On 5 September, the ENCODE project simultaneously published 30 research papers in three top journals: Nature, Genome Research and Genome Biology. Review articles have also been published in the journals Science, Cell and The Journal of Biological Chemistry. In other words, ENCODE is a big deal; a very, very big deal in fact.
But what exactly is ENCODE? Why are scientists getting so excited about it? And what on Earth does it have to do with computing anyway?
ENCODE stands for ‘The Encyclopedia of DNA Elements’; it’s basically the Human Genome Project 2.0. It seeks to move science beyond simply telling us what the human genome looks like to telling us how it works and this is what each part does. Achieving this has involved a team of 442 researchers from various scientific fields working for over a decade in labs across the globe. Collectively, they have produced 1,640 genome-wide data sets taken from experiments conducted on 147 different human cell types.
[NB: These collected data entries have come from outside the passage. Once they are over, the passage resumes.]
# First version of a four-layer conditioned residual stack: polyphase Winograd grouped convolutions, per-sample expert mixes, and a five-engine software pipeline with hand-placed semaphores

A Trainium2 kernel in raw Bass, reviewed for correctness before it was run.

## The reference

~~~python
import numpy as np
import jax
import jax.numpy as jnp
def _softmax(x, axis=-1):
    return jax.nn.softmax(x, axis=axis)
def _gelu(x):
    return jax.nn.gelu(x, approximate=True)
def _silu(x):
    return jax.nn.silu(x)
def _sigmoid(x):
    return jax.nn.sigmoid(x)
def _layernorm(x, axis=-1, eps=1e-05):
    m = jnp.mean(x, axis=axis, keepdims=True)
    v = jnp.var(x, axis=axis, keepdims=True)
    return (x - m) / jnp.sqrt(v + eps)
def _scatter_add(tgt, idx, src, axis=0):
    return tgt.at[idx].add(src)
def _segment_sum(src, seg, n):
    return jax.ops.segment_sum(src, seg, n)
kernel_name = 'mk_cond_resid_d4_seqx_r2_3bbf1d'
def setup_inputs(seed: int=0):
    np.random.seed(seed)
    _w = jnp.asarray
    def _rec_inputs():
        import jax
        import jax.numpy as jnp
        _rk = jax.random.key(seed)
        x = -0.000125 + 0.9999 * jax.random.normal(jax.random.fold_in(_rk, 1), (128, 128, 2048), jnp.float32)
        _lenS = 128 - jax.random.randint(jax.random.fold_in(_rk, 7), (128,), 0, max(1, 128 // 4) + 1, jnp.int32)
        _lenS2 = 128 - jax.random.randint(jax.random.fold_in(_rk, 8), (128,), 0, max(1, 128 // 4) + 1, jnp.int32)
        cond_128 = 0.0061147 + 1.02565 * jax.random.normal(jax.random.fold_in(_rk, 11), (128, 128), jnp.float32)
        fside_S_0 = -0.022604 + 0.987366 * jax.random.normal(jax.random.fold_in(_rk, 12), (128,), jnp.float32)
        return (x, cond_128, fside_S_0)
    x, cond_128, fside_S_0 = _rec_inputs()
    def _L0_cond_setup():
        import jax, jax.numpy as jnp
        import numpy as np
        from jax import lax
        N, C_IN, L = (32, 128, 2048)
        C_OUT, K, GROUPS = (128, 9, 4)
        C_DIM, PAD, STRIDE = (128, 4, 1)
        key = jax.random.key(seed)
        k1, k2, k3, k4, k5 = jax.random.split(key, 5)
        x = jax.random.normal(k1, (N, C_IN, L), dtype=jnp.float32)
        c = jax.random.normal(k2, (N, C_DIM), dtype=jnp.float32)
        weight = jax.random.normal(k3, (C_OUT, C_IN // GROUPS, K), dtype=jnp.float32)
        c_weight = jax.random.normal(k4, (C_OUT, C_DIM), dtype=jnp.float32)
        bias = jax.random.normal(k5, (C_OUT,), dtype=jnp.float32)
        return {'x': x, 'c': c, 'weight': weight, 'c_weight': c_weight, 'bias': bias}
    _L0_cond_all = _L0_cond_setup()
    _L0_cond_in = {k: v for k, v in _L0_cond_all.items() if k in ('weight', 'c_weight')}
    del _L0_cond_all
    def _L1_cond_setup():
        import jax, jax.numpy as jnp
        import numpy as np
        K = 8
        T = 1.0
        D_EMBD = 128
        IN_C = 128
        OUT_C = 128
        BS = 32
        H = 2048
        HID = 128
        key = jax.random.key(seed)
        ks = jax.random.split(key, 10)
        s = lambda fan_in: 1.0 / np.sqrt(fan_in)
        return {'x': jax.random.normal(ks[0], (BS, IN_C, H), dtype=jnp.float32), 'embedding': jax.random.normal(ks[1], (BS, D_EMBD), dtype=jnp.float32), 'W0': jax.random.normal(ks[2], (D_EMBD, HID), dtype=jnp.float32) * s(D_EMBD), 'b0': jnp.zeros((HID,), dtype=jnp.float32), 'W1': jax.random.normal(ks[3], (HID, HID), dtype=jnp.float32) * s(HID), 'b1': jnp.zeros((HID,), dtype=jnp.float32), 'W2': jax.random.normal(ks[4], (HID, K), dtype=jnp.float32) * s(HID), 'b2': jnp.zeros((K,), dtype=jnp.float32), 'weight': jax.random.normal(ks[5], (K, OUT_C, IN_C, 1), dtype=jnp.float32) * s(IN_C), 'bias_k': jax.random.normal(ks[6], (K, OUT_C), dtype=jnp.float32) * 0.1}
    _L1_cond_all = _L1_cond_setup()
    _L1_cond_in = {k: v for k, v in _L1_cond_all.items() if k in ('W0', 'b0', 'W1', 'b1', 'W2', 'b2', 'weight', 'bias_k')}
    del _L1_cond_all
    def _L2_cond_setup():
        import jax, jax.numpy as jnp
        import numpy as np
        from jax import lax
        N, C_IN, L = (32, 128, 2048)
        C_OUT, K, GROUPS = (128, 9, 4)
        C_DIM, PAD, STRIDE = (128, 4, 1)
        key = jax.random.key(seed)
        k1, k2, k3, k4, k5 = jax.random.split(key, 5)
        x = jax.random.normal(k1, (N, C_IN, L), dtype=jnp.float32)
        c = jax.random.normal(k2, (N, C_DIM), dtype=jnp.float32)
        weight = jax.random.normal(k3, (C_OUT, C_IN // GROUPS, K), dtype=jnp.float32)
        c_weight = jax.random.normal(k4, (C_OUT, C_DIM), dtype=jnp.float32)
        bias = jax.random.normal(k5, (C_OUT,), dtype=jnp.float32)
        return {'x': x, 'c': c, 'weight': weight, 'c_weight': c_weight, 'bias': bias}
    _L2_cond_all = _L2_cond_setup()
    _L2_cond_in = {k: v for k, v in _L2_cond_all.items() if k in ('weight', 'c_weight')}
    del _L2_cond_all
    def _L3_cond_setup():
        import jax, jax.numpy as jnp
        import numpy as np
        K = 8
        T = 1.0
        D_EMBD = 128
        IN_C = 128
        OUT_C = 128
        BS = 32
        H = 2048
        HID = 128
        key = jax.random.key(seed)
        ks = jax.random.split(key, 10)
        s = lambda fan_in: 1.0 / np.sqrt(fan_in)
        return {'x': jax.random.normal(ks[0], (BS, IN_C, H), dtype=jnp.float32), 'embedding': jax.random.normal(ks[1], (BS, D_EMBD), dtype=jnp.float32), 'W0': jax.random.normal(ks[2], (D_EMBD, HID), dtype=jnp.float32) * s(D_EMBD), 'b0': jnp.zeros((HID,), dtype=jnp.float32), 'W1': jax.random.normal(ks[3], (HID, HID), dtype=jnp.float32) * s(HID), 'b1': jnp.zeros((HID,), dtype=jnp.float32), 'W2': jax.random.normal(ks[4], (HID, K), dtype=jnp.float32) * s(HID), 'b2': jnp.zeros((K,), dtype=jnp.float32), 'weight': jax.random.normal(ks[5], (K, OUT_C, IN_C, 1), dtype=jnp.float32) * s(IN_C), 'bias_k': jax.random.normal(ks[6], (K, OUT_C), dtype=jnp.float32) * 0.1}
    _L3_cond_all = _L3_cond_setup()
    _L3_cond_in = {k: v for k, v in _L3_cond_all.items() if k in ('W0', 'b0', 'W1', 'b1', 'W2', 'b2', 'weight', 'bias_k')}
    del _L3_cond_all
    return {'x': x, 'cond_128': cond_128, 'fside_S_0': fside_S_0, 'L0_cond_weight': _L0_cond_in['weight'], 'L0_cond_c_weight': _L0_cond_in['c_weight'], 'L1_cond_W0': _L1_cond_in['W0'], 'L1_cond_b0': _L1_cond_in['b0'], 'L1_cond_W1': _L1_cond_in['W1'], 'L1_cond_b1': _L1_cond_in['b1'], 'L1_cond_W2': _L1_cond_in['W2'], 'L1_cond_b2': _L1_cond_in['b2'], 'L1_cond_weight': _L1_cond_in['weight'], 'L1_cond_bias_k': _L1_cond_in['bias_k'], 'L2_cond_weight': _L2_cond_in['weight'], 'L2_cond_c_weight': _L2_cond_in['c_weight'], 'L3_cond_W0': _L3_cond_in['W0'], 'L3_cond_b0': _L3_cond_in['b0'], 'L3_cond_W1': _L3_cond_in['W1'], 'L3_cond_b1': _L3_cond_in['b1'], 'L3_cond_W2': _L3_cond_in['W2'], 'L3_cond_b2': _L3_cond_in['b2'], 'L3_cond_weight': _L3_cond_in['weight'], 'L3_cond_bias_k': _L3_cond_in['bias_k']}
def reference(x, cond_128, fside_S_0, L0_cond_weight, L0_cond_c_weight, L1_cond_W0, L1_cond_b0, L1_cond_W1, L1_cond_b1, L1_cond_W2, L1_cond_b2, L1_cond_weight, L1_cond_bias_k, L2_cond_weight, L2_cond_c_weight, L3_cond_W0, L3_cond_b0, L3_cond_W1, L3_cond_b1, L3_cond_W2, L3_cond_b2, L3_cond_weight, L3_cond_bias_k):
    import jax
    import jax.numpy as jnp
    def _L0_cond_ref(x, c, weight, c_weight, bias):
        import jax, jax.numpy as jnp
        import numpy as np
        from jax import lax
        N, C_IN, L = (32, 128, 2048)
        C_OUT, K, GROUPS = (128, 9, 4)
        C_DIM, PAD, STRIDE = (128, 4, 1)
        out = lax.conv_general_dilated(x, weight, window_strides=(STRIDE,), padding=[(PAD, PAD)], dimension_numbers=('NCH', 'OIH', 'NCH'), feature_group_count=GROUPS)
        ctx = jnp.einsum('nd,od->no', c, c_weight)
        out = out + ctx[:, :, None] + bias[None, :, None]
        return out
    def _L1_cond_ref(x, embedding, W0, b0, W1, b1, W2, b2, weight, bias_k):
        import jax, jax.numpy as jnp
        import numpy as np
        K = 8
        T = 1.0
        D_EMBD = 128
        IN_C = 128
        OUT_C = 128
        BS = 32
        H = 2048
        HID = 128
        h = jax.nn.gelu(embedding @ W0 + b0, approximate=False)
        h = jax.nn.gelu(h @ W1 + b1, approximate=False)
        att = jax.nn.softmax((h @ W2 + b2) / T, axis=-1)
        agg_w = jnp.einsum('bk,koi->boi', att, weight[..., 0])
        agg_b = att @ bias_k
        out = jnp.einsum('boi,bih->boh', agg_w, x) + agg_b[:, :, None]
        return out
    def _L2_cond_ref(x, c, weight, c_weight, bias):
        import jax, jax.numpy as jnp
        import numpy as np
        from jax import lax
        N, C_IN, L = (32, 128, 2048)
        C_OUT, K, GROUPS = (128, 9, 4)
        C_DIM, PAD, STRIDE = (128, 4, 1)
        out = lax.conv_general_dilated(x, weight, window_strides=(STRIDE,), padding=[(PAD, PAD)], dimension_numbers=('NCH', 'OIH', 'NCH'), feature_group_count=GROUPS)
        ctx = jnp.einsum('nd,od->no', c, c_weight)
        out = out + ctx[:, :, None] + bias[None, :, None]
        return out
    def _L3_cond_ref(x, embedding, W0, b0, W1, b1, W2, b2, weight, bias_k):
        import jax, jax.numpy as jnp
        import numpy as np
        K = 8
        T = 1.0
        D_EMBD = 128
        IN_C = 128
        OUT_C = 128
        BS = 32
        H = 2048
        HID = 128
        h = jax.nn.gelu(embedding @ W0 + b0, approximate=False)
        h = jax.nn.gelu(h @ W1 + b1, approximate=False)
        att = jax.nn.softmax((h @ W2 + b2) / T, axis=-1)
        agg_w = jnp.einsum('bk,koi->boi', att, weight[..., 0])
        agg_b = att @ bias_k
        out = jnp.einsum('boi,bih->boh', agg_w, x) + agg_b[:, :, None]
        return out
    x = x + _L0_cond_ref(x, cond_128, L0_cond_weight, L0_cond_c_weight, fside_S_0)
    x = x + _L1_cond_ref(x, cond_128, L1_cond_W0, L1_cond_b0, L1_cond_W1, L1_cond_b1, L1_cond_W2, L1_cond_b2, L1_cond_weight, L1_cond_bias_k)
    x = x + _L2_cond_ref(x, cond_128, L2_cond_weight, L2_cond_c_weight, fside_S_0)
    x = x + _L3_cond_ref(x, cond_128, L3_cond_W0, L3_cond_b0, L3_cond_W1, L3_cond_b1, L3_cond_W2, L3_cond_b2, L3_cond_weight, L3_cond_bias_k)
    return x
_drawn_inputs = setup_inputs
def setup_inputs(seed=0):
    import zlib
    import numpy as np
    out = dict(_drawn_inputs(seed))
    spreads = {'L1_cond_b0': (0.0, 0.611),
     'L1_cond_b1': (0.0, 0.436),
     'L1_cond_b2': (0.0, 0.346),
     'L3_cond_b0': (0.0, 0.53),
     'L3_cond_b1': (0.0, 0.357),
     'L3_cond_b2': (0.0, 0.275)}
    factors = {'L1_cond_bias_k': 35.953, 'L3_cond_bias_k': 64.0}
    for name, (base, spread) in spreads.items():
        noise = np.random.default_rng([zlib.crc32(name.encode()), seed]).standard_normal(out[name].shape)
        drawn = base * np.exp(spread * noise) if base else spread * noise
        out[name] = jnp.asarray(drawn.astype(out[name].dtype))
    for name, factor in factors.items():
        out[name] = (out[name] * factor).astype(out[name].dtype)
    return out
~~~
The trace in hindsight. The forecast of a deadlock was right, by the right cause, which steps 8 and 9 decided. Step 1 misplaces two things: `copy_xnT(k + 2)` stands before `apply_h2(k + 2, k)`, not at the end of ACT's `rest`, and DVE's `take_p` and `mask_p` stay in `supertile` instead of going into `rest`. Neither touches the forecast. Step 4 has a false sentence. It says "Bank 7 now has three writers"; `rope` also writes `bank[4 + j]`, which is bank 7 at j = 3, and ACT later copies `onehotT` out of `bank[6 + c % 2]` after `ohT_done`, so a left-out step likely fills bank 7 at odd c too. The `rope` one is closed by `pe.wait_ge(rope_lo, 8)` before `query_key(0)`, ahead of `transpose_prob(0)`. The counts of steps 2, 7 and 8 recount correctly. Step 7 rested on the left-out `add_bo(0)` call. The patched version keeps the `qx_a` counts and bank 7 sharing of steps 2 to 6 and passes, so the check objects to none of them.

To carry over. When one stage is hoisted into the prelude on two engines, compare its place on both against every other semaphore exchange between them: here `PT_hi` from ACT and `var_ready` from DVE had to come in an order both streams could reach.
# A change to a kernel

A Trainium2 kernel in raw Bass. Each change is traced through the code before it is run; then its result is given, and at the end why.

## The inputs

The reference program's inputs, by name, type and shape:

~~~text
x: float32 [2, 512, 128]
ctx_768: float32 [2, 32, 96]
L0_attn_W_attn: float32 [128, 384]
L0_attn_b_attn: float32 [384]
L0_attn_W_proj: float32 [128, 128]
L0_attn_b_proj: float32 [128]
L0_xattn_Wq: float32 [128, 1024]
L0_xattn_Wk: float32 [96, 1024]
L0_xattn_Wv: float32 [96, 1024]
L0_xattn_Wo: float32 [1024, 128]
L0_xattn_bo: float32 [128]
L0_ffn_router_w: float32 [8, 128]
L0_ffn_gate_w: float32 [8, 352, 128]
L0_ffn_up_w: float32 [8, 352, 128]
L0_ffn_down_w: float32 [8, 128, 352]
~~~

These data sets have, for the first time, comprehensively shown that over 80% of the human genome has a biochemical function*. And, Ewan Birney, the project’s Lead Analysis Coordinator, claims that this figure could end up being as high as 100% once further cell types have been studied. To put this into perspective, we know that only 1.5 % of the human genome actually codes for the production of proteins, so to find out what the rest does is hugely important. ENCODE not only shows us that the rest of the genome does actually do something, thus dealing a major blow to the theory that a large portion of our genome is ‘junk DNA’, but it also shows us what it is exactly that each part does, for example: acting as switches to turn genes on or off, influencing the activity of genes (often over great distances), or altering the way in which DNA is folded and packaged.
Of course, finding all of this out required a staggering amount of data. While DNA may only be made up of a simple four-letter code, the sheer amount of genetic material studied meant that the ENCODE project nevertheless needed some serious computing muscle. In total, the project generated over 15 trillion bytes of raw data, requiring the equivalent of more than 300 years of computer time to analyze. If one were to attempt to print this to paper, even at a resolution as high as 1,000 base pairs per square centimeter, the resultant printout would stretch 16 meters high and at least 30 kilometers long.
To overcome the problems associated with analysis of such a large dataset, William Noble, an expert on machine learning from the University of Washington, led a team which designed artificial intelligence programs to analyze the ENCODE data. These computer programs are able learn, recognize patterns, and organize information into categories understandable to scientists. The computer center at the University of Washington is a major contributor to the ENCODE project, analyzing over four petabytes of genomic data a year.
However, the most exciting data innovation of the ENCODE project is undoubtedly its ‘virtual machine’. Not content with merely providing an online portal where raw data from the project is available, the ENCODE team created a freely available virtual machine. By running this virtual machine on a cloud computing service, anyone can – at least in theory – verify the project’s findings by exactly repeating the analysis steps carried out in the original research. “You can absolutely replay step by step what we did to get to the figure,” says Birney. Writing on his blog, he adds: “I believe this virtual machine substantially increases the transparency of this data-intensive science, and that we should produce virtual machines in the future for all data-intensive papers… think of this a bit like the ultimate materials and methods section of the paper.”
* Please note: The researchers’ definition of what exactly it means to be functional has come in for heavy criticism from a variety of quarters. A thorough summary of this controversy can be found over on Brendan Maher’s Nature blog.